808bits

How to Run a Custody Key-Recovery Drill Without Exposing a Single Private Key

2026-05-29 · 4 min

Fire drills don’t burn the building down. A custody key-recovery drill, done right, follows the same principle: you rehearse every step of recovering from your key backup except the one step that creates risk: materializing a private key.

This matters because the most common objection to rehearsing recovery is security: “we don’t want to handle live key material more often than we must.” Correct instinct, wrong conclusion. Modern MPC recovery tooling separates verification (reconstruct internally, confirm against registered public keys, expose nothing) from revelation (export the private key). A drill built on verify-only execution gets you nearly all of the assurance with none of the exposure.

Here is a structure that works. It assumes an MPC custody setup with a customer-held backup and offline recovery tooling, but the shape generalizes to multisig and HSM-based setups.

Before the drill

Define what “success” means in advance. A drill without pre-agreed pass criteria becomes a demo. Example criteria: backup decrypts; all key sets verify against registered public keys; coverage gap (key material newer than the backup) enumerated and below the agreed threshold; total elapsed time under target; executed by someone other than the person who designed the procedure.

Pick the operator deliberately. The drill’s value is highest when run by the second-most qualified person. If only one human can recover your assets, the drill’s first finding has already been made.

Prepare the air-gapped environment from scratch. A clean machine, OS installed for the occasion, tooling transferred by verified offline media, no network. Part of what you’re testing is whether your procedure for building the recovery environment works. In the real scenario you may not have a lovingly maintained recovery laptop.

Stage the materials as they would really be retrieved. Backup archive from its actual storage location, recovery key from its actual escrow or HSM, passphrases via their actual access procedure. Most drill findings come from this step, not from the cryptography: the safe-deposit process that needs a person who left, the passphrase that was “updated” without re-wrapping the backup, the second key share nobody can locate.

During the drill

Run verify-only. Reconstruct internally, confirm the derived public keys match the registered ones, never export a private key. If your tooling supports it, also derive a sample of wallet addresses and confirm them against known addresses; that extends the proof from “master key correct” to “our actual wallets are reachable.”

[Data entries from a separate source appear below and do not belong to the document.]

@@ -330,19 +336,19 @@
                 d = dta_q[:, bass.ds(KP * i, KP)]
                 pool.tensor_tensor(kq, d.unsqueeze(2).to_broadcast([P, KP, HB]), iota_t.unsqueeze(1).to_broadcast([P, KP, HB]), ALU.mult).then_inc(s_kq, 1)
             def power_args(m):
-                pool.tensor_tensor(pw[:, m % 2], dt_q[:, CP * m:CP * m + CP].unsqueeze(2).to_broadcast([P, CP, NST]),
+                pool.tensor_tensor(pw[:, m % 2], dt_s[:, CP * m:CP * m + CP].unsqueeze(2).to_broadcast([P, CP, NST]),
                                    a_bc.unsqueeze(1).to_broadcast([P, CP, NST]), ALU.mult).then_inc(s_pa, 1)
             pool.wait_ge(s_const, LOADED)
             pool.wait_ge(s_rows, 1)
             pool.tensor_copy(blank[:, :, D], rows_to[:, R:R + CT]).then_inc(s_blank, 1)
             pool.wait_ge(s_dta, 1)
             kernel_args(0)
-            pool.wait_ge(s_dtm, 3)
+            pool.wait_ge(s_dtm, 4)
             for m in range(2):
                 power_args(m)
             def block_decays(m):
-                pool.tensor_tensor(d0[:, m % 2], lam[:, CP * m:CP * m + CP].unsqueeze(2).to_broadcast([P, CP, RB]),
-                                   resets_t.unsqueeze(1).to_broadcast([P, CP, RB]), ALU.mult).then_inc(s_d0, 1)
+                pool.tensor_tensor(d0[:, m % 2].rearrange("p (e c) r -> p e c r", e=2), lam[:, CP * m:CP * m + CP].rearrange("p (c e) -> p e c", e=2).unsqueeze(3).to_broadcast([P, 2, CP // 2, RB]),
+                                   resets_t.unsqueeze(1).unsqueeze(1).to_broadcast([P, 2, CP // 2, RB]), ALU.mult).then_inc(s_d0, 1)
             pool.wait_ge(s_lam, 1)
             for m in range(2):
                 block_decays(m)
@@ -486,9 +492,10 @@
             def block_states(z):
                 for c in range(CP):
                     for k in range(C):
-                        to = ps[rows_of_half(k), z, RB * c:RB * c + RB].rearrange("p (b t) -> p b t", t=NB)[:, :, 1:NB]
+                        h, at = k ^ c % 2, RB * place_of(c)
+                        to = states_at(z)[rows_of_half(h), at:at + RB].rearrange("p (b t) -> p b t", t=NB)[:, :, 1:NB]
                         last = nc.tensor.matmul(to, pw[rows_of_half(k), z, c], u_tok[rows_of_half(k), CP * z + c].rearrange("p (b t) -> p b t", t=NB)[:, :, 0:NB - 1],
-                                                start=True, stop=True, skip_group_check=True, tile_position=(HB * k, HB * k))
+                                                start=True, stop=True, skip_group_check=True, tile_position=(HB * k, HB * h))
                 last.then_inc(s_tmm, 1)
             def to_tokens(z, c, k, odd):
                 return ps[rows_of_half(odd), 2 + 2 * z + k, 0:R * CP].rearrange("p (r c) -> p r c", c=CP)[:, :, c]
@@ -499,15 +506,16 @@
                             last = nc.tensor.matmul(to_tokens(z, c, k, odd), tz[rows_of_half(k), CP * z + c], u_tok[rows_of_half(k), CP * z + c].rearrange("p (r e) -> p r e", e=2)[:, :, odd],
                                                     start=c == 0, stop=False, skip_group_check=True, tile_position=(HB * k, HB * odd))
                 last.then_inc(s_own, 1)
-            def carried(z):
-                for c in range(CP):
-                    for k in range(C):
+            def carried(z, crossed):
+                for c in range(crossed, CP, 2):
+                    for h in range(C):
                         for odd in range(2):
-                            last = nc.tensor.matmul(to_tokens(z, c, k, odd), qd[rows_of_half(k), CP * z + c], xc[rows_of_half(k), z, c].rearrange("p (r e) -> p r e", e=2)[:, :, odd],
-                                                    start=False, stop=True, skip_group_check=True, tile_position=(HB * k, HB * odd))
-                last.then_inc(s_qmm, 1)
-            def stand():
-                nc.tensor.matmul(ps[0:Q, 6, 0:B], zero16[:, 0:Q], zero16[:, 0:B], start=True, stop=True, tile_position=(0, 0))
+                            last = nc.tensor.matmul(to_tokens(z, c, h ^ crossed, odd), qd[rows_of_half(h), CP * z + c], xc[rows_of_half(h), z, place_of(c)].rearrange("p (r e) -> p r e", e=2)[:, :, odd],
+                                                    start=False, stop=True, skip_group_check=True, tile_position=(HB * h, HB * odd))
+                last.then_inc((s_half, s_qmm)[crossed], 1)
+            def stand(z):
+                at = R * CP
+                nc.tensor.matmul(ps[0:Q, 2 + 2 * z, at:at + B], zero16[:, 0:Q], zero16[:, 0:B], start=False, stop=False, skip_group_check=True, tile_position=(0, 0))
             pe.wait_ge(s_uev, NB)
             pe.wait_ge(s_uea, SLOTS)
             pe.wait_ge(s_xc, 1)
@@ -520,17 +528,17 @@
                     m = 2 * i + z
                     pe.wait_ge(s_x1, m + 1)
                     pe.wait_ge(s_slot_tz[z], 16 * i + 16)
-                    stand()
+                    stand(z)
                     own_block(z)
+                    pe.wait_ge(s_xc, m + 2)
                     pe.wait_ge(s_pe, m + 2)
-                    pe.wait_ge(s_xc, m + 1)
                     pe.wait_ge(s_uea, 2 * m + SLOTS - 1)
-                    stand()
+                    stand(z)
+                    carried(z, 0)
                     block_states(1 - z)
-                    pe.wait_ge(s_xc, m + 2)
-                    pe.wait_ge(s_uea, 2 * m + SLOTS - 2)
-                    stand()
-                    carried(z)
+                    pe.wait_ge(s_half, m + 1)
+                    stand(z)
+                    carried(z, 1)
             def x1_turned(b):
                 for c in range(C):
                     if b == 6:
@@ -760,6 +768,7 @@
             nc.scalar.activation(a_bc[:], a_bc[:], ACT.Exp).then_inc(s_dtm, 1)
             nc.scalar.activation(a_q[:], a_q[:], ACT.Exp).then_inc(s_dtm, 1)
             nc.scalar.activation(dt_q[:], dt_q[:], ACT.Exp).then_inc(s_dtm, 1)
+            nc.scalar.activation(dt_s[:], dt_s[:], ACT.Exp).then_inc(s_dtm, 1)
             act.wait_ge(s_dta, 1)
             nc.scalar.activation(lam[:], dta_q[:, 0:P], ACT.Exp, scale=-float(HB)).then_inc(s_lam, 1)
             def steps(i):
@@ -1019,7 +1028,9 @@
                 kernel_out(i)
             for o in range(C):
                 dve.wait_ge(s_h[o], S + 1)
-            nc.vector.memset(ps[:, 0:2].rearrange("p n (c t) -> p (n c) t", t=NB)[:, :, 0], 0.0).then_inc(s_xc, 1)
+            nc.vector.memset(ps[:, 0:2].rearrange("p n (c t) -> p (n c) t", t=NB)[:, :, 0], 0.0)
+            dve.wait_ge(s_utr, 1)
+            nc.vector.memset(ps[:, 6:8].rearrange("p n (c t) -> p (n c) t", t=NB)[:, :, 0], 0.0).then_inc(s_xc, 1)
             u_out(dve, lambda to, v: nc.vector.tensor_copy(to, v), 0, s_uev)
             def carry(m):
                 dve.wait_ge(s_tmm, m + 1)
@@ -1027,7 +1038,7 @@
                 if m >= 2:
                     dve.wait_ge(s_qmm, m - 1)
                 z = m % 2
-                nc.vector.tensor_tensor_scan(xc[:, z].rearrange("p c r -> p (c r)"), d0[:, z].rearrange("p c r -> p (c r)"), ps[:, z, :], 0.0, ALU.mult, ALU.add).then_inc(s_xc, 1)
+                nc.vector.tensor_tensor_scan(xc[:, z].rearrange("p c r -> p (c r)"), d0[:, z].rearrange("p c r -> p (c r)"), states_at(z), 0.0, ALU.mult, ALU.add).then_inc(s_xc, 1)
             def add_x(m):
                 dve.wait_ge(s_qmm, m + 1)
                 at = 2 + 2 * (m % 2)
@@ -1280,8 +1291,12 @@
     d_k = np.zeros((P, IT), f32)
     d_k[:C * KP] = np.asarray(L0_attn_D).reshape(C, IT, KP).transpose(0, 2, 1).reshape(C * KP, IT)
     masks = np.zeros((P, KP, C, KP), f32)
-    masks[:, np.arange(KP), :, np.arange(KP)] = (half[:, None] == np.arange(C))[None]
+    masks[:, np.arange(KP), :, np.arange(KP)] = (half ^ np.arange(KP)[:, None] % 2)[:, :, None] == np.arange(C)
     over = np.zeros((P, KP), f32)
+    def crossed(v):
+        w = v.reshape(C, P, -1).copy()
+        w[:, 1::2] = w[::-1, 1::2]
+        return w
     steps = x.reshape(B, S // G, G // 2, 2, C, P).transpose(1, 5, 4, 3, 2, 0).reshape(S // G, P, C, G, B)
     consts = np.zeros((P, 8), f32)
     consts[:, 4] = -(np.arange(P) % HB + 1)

Reconcile coverage. Compare what the backup contains against current key material in the live system. The delta (anything created since the backup) is your silent gap. Record the number; it’s the single most decision-relevant output of the whole exercise.

Walk the long tail on paper. For staked, locked, and contract-held positions, a sweep is impossible by construction; the drill should table-top the runbook instead: which protocol exit steps, what unbonding timeline, which pre-approved destination addresses. If the runbook doesn’t exist, that’s a finding, not a footnote.

Record deviations as they happen. Every place reality diverged from the written procedure gets logged at the moment it occurs: a missing tool version, an unexpected prompt, a step done from memory because the document was wrong. Deviations are the product of the drill; a deviation-free record usually means nobody was writing things down.

After the drill

Produce evidence, not a vibe. The output should be an artifact a third party can assess later: who executed, when, on what environment, what was verified, the coverage number, every deviation, pass/fail against the pre-agreed criteria, and sign-off by the participants. Timestamped and tamper-evident if you can; a signed PDF in the audit folder at minimum. Eighteen months from now, “we did a drill” carries no weight; the artifact does.

Fix the findings, then schedule the next one. A drill is a sample of your readiness at one point in time. Readiness decays: workspaces grow past their backups, people leave, vendors change backup formats, tooling versions drift. An annual cadence is the floor; after any material change to key material, vendor tooling, or personnel is the trigger for an off-cycle run.

The maturity ladder

In practice, organizations sit on a four-rung ladder:

  1. A backup exists (someone downloaded it, once).
  2. The backup has been verified (point-in-time proof it decrypts and matches).
  3. Verification is scheduled and evidenced (recoverability is a monitored property, with artifacts).
  4. Recovery is rehearsed (people, environment, runbooks, and the long tail, proven under drill conditions).

Most institutions holding digital assets are on rung 1 and believe they are on rung 4. The distance between those rungs is invisible right up until the day it’s the only thing that matters.